Return every line from the records below in which the word "span" is found.

| Records from a data collection |
------------------------------------------------------------------------

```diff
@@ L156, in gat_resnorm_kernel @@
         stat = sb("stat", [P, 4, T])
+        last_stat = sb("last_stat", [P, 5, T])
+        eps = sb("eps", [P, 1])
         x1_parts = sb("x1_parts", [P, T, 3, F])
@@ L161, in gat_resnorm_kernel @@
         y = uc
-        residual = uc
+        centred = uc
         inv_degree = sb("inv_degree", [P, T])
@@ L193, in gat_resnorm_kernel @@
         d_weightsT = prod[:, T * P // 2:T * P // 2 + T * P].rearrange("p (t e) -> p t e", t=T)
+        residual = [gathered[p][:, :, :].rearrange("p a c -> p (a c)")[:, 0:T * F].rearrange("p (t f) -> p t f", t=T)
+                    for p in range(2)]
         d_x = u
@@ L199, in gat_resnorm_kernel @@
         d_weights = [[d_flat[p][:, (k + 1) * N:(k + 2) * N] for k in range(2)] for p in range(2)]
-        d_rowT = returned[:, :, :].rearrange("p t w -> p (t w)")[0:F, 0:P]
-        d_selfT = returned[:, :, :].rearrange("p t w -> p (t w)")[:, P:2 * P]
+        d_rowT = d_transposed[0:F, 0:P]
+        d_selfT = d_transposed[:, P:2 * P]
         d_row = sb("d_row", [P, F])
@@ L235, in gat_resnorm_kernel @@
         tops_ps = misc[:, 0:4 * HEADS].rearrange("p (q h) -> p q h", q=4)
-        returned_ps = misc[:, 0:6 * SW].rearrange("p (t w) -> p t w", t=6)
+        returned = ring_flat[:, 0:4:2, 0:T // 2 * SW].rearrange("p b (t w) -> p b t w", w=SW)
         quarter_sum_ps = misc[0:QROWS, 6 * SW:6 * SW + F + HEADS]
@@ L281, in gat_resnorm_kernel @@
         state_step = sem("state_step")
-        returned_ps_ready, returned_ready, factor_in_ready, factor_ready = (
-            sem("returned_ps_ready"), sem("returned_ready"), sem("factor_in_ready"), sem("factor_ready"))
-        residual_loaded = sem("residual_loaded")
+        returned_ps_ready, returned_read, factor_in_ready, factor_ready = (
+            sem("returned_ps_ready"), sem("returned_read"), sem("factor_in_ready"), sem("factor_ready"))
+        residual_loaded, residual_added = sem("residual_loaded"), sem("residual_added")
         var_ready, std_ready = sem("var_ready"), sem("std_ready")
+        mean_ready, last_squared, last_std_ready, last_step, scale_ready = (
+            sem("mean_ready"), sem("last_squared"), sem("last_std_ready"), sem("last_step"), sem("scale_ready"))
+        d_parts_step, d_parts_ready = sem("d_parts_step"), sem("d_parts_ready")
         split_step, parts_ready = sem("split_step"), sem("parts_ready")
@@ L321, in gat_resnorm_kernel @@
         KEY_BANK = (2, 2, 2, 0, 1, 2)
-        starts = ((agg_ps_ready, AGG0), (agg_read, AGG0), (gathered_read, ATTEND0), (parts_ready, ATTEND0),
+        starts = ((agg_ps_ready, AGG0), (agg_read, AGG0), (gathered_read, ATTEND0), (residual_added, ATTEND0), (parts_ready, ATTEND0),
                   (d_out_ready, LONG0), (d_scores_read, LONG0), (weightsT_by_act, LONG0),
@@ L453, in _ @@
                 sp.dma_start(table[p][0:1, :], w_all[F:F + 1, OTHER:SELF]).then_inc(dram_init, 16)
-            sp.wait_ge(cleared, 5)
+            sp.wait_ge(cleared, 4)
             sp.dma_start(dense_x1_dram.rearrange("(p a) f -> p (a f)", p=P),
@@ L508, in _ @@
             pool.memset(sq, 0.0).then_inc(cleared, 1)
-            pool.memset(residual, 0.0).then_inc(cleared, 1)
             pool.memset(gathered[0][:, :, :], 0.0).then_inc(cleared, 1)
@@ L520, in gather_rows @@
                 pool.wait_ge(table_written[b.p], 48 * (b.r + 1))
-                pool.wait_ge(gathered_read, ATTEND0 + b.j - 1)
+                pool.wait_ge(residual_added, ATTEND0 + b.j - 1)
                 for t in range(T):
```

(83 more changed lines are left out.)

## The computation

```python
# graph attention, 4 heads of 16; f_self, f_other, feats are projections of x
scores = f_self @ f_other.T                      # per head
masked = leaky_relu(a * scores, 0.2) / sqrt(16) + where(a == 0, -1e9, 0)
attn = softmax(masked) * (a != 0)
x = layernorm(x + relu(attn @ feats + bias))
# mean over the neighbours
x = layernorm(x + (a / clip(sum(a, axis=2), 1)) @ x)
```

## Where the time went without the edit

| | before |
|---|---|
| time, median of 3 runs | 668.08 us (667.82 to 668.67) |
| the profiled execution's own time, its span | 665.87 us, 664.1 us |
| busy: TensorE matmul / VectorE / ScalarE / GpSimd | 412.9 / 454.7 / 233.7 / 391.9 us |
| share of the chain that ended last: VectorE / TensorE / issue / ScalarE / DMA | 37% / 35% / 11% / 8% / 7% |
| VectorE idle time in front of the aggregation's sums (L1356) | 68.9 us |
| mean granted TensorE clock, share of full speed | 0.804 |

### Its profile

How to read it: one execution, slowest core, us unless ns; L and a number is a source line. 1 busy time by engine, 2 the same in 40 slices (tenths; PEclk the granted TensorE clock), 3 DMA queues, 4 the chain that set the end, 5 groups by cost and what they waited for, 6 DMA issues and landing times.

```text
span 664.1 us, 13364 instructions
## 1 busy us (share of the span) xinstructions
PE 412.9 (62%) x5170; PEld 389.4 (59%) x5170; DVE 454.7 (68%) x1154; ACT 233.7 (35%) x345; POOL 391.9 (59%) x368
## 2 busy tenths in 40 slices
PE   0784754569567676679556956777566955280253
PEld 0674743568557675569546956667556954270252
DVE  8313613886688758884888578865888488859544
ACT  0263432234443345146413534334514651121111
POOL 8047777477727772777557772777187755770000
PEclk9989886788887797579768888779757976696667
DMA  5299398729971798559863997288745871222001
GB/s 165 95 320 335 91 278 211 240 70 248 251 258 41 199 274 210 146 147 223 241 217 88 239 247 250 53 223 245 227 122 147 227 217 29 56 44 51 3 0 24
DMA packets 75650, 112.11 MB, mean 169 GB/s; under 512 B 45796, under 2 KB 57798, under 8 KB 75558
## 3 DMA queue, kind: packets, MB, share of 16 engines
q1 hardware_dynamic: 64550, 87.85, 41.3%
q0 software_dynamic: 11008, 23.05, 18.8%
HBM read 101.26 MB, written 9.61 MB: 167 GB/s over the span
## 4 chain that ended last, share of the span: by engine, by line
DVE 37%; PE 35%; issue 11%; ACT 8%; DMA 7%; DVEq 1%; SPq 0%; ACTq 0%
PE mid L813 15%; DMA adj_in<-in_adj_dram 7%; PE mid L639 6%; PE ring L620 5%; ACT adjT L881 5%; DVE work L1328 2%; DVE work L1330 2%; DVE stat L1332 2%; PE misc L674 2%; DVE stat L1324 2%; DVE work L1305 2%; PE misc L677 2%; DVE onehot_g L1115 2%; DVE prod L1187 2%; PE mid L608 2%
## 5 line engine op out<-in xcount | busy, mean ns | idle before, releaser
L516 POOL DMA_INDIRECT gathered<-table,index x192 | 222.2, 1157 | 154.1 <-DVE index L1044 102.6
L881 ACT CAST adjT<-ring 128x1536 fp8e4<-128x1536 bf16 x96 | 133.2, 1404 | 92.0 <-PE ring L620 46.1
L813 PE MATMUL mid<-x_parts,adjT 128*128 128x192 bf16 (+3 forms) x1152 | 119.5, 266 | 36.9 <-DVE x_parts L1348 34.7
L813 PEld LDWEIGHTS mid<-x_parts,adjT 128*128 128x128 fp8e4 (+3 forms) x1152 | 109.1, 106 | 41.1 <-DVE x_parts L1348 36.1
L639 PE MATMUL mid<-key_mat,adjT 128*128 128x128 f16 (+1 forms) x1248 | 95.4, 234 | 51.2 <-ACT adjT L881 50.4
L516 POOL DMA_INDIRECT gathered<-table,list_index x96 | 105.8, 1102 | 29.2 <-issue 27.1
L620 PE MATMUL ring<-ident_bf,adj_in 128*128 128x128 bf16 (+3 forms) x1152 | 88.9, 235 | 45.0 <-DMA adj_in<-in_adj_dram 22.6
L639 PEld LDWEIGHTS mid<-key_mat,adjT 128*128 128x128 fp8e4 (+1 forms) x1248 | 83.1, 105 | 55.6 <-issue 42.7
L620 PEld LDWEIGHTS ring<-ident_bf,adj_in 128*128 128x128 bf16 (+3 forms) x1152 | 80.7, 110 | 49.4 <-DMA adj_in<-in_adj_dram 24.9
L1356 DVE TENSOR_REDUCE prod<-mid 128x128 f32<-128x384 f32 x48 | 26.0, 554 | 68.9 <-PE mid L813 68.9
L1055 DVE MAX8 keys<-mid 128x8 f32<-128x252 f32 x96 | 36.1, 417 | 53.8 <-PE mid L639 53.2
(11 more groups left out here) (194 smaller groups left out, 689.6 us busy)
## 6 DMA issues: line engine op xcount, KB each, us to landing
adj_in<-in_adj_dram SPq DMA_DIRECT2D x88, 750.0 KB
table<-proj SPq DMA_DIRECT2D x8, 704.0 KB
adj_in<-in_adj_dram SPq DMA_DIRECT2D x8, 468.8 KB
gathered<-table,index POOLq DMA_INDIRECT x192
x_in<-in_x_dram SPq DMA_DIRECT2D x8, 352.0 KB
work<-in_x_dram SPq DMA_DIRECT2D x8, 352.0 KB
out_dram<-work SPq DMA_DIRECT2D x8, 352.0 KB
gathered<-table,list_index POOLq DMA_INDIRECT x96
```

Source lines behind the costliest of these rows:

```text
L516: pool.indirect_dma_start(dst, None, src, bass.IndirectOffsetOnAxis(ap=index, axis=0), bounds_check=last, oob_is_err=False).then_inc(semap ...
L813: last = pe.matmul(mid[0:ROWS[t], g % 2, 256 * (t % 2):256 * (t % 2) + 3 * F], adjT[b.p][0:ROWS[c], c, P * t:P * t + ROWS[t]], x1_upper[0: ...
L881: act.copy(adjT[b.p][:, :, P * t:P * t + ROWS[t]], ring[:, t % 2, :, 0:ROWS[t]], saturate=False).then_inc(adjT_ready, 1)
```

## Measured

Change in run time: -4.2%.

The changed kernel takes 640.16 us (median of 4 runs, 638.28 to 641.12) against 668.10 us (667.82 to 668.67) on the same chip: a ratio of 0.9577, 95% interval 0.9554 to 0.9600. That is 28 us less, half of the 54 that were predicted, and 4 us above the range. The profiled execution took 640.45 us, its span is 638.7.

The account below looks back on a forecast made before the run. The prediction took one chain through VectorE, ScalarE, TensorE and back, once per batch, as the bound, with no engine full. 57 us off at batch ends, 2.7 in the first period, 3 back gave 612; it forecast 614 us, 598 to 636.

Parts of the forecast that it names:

------------------------------------------------------------------------

| SOLUTION FOR THIS EXERCISE |
| the profiled execution's own time, its span | 665.87 us, 664.1 us |
span 664.1 us, 13364 instructions
## 1 busy us (share of the span) xinstructions
HBM read 101.26 MB, written 9.61 MB: 167 GB/s over the span
## 4 chain that ended last, share of the span: by engine, by line
The changed kernel takes 640.16 us (median of 4 runs, 638.28 to 641.12) against 668.10 us (667.82 to 668.67) on the same chip: a ratio of 0.9577, 95% interval 0.9554 to 0.9600. That is 28 us less, half of the 54 that were predicted, and 4 us above the range. The profiled execution took 640.45 us, its span is 638.7.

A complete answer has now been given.